◆ Collection entries ◆
= = = = = = =
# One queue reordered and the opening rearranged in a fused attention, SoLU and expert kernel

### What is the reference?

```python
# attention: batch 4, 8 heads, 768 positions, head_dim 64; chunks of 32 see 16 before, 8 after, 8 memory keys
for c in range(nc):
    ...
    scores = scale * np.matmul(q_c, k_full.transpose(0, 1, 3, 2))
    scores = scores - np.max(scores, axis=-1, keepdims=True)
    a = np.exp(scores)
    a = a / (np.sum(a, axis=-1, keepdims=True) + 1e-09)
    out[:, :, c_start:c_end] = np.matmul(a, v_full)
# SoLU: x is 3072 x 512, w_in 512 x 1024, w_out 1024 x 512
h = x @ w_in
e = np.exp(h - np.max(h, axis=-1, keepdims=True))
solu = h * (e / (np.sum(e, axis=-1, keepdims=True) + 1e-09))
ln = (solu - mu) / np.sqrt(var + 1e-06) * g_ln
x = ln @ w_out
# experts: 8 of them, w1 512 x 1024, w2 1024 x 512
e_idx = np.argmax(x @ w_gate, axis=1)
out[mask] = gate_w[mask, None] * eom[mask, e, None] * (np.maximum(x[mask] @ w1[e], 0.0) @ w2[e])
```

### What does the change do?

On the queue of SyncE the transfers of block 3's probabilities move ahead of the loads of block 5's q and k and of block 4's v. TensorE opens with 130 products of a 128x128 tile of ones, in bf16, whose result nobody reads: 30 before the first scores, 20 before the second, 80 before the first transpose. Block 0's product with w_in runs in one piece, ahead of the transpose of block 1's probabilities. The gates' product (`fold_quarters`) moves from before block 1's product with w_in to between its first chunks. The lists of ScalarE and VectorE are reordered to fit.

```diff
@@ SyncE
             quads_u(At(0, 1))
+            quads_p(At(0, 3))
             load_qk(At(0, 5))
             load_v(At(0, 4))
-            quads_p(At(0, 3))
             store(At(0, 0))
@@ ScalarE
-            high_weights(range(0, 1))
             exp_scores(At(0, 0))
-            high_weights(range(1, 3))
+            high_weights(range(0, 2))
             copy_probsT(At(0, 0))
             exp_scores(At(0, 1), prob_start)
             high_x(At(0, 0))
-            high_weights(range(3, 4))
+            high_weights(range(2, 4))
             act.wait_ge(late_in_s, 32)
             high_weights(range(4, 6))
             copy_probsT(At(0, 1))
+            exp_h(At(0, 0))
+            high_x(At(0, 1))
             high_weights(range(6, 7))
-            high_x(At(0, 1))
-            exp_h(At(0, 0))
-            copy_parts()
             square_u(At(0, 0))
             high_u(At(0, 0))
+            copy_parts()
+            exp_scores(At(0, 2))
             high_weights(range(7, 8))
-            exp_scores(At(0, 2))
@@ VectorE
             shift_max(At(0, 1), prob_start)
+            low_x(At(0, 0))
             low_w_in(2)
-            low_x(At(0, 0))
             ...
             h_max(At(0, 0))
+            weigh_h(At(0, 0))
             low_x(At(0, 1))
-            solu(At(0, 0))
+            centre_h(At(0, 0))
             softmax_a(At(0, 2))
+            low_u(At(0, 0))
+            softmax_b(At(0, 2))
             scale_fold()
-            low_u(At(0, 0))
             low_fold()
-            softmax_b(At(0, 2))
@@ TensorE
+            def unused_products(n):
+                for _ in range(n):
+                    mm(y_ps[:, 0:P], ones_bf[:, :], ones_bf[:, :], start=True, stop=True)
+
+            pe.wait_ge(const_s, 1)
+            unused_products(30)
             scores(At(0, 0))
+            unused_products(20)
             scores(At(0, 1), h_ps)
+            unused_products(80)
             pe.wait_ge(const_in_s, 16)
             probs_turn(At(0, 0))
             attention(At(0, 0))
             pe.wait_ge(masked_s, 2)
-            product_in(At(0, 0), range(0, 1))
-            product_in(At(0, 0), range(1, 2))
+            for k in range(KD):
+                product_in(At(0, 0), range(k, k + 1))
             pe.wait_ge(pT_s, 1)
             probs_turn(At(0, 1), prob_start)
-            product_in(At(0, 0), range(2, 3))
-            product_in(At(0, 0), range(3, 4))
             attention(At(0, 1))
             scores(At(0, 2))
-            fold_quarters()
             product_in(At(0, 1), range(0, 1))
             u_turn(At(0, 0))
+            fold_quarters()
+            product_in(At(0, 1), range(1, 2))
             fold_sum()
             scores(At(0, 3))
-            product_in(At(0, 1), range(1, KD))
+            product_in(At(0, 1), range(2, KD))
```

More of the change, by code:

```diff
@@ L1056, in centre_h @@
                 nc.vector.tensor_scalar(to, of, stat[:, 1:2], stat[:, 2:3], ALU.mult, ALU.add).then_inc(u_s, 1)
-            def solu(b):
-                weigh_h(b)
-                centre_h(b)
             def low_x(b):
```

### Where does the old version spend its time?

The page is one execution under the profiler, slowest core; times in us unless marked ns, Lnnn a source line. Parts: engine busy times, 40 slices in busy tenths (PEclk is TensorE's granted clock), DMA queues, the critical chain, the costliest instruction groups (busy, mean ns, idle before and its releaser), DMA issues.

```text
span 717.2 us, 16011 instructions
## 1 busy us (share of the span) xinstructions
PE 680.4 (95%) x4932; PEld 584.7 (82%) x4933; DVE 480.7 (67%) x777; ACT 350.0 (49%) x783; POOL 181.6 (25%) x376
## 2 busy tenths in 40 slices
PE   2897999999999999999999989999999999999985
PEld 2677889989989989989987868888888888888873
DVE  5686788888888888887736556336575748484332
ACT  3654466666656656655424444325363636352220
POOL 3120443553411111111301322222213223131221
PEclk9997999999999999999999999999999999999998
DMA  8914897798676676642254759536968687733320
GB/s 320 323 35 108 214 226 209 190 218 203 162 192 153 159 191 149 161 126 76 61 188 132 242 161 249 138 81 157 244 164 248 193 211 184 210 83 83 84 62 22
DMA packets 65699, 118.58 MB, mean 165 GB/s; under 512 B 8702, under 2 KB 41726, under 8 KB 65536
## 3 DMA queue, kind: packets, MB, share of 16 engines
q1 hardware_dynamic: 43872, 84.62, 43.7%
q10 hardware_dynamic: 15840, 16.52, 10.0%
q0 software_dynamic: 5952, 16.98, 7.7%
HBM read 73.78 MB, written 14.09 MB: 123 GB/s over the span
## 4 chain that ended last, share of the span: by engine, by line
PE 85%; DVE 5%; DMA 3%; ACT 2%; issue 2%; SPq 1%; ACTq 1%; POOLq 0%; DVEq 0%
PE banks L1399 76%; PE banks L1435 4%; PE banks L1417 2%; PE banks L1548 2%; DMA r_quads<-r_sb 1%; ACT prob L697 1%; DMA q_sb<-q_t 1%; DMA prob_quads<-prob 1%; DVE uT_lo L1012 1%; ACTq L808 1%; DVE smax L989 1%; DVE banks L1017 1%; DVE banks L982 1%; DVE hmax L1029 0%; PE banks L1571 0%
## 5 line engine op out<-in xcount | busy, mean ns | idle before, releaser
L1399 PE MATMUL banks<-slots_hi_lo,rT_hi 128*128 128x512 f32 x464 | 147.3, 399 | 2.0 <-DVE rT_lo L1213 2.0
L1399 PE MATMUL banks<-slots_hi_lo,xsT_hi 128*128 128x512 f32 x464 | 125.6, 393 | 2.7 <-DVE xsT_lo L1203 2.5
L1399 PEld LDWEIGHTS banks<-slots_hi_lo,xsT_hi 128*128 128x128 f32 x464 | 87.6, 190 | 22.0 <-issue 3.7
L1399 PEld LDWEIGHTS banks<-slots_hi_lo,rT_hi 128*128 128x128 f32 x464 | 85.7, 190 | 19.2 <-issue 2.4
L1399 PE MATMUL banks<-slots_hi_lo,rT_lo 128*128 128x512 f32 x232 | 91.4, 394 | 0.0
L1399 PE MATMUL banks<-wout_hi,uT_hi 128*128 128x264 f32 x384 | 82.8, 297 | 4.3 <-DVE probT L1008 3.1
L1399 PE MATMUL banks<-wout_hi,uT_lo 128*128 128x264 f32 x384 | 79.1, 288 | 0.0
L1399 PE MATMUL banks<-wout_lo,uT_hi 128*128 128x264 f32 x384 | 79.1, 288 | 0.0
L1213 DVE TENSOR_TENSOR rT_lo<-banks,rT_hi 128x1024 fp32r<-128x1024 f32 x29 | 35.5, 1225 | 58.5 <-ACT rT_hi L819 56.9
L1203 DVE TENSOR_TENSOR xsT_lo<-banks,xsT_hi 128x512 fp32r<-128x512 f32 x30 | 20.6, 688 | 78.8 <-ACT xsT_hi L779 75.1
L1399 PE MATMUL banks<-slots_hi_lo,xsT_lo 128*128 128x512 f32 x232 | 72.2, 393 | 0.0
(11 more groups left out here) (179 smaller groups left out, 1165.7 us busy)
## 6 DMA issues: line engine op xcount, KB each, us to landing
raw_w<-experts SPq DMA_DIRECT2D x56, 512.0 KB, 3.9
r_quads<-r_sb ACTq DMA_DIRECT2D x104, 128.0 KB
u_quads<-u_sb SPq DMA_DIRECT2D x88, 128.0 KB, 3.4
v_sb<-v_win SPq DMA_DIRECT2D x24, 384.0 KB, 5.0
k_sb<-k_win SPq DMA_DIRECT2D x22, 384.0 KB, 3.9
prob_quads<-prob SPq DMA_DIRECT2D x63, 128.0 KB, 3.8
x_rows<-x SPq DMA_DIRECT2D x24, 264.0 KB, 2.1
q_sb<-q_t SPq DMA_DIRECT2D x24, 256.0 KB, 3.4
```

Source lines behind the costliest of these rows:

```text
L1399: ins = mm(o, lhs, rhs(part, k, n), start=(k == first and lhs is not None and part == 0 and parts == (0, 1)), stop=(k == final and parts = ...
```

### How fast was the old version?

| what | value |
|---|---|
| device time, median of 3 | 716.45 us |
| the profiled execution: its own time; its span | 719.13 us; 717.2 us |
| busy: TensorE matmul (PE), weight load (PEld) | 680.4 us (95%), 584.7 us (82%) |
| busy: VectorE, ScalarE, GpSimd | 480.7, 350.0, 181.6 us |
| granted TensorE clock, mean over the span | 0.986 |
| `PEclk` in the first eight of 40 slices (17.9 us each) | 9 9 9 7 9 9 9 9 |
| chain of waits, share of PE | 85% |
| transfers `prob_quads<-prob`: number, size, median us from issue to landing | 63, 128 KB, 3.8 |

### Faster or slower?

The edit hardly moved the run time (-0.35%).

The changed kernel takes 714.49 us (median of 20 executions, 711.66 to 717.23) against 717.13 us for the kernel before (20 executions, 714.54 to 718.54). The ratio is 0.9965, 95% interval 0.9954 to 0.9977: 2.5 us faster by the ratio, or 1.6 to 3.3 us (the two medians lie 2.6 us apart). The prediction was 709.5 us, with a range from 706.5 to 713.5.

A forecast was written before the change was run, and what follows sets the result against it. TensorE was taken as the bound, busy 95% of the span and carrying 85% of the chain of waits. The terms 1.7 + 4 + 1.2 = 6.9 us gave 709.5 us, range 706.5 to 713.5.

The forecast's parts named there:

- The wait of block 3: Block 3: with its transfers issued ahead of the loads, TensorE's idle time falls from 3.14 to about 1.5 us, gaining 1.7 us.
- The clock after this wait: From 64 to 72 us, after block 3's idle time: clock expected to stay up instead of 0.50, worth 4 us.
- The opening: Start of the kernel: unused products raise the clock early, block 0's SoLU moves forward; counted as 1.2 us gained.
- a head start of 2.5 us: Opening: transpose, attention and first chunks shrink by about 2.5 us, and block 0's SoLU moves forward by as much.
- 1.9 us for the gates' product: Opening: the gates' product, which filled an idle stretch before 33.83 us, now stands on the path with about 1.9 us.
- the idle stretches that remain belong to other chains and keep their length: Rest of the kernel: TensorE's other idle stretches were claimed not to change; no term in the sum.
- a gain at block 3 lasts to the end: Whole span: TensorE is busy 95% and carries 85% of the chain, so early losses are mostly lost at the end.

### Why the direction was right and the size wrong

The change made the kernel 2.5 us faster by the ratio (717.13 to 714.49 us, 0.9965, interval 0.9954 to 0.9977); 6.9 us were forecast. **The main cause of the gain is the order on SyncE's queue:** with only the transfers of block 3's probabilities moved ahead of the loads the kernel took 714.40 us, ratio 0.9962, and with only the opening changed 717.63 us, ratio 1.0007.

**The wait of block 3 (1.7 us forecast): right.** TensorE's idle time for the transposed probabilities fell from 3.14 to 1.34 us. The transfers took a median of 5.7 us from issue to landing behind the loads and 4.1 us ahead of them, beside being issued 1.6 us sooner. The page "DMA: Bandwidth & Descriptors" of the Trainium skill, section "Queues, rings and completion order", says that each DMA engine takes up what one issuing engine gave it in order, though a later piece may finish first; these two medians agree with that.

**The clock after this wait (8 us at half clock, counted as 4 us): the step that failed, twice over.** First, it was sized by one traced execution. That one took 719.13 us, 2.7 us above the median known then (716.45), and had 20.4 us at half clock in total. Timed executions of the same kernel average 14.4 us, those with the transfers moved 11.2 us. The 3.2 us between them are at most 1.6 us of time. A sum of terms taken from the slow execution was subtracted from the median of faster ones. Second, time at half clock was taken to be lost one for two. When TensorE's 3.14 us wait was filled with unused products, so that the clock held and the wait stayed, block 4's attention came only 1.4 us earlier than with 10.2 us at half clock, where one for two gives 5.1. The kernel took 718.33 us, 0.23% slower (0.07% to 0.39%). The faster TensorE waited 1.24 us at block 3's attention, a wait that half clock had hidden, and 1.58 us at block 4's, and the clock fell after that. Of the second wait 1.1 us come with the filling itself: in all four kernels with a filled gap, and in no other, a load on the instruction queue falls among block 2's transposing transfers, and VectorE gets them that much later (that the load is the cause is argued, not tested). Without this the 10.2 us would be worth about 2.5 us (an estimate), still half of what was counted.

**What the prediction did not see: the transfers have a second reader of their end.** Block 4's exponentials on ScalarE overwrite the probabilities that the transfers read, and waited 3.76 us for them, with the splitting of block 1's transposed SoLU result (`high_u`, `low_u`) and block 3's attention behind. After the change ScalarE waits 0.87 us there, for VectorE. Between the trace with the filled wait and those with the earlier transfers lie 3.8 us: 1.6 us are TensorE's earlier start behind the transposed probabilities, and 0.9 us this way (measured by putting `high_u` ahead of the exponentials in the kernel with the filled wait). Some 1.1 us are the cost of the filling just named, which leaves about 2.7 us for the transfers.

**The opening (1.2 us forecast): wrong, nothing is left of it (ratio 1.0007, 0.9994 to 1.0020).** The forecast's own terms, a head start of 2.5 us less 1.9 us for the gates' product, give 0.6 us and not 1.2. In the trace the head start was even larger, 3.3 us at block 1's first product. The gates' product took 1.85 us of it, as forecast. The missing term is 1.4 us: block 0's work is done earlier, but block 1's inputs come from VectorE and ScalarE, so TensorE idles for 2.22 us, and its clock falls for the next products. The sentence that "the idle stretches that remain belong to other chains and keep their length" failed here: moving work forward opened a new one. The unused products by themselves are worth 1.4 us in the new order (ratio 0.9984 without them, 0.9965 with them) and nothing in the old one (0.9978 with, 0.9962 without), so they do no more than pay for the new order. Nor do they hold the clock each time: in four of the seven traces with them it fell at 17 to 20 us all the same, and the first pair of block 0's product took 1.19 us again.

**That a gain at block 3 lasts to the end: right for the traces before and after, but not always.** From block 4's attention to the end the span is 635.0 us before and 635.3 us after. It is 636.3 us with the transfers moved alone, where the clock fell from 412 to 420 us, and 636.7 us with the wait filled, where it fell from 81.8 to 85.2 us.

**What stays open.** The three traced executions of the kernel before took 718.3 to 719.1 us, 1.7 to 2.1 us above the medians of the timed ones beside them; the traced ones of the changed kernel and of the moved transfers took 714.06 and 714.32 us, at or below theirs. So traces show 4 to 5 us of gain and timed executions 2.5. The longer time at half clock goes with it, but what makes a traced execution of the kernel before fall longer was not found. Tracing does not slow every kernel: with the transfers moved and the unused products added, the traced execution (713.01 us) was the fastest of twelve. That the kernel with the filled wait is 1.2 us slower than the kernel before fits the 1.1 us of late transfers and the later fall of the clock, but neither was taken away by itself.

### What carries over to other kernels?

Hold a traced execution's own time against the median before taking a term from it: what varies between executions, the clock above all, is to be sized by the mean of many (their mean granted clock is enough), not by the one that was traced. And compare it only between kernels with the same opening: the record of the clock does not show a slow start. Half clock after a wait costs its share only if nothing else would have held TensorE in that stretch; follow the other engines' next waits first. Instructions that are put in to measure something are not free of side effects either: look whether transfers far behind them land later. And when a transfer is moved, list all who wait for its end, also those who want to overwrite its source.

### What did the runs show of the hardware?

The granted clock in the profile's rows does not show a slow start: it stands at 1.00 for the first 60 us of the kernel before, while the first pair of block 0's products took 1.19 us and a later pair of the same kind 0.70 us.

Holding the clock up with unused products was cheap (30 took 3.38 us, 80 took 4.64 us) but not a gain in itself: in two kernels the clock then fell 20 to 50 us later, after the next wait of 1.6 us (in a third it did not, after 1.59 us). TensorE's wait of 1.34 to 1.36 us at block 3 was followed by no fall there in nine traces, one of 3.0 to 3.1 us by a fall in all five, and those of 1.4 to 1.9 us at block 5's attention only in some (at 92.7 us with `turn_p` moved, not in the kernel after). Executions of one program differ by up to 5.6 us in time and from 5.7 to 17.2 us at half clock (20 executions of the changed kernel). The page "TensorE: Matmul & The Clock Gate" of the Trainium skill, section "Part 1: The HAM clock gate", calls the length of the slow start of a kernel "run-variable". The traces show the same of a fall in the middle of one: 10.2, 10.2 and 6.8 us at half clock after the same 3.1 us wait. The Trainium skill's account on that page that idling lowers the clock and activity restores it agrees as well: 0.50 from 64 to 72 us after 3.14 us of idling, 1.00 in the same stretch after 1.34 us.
= = = = = = =
◆ Exercise brief ◆
Using the data above, print exactly the lines from the line that contains "716.45 us |" through the line that contains "### Why the", with both included.

◆ Response to the task ◆
| device time, median of 3 | 716.45 us |
| the profiled execution: its own time; its span | 719.13 us; 717.2 us |
| busy: TensorE matmul (PE), weight load (PEld) | 680.4 us (95%), 584.7 us (82%) |
| busy: VectorE, ScalarE, GpSimd | 480.7, 350.0, 181.6 us |
| granted TensorE clock, mean over the span | 0.986 |
| `PEclk` in the first eight of 40 slices (17.9 us each) | 9 9 9 7 9 9 9 9 |
| chain of waits, share of PE | 85% |
| transfers `prob_quads<-prob`: number, size, median us from issue to landing | 63, 128 KB, 3.8 |

### Faster or slower?

The edit hardly moved the run time (-0.35%).

The changed kernel takes 714.49 us (median of 20 executions, 711.66 to 717.23) against 717.13 us for the kernel before (20 executions, 714.54 to 718.54). The ratio is 0.9965, 95% interval 0.9954 to 0.9977: 2.5 us faster by the ratio, or 1.6 to 3.3 us (the two medians lie 2.6 us apart). The prediction was 709.5 us, with a range from 706.5 to 713.5.

A forecast was written before the change was run, and what follows sets the result against it. TensorE was taken as the bound, busy 95% of the span and carrying 85% of the chain of waits. The terms 1.7 + 4 + 1.2 = 6.9 us gave 709.5 us, range 706.5 to 713.5.

The forecast's parts named there:

- The wait of block 3: Block 3: with its transfers issued ahead of the loads, TensorE's idle time falls from 3.14 to about 1.5 us, gaining 1.7 us.
- The clock after this wait: From 64 to 72 us, after block 3's idle time: clock expected to stay up instead of 0.50, worth 4 us.
- The opening: Start of the kernel: unused products raise the clock early, block 0's SoLU moves forward; counted as 1.2 us gained.
- a head start of 2.5 us: Opening: transpose, attention and first chunks shrink by about 2.5 us, and block 0's SoLU moves forward by as much.
- 1.9 us for the gates' product: Opening: the gates' product, which filled an idle stretch before 33.83 us, now stands on the path with about 1.9 us.
- the idle stretches that remain belong to other chains and keep their length: Rest of the kernel: TensorE's other idle stretches were claimed not to change; no term in the sum.
- a gain at block 3 lasts to the end: Whole span: TensorE is busy 95% and carries 85% of the chain, so early losses are mostly lost at the end.

### Why the direction was right and the size wrong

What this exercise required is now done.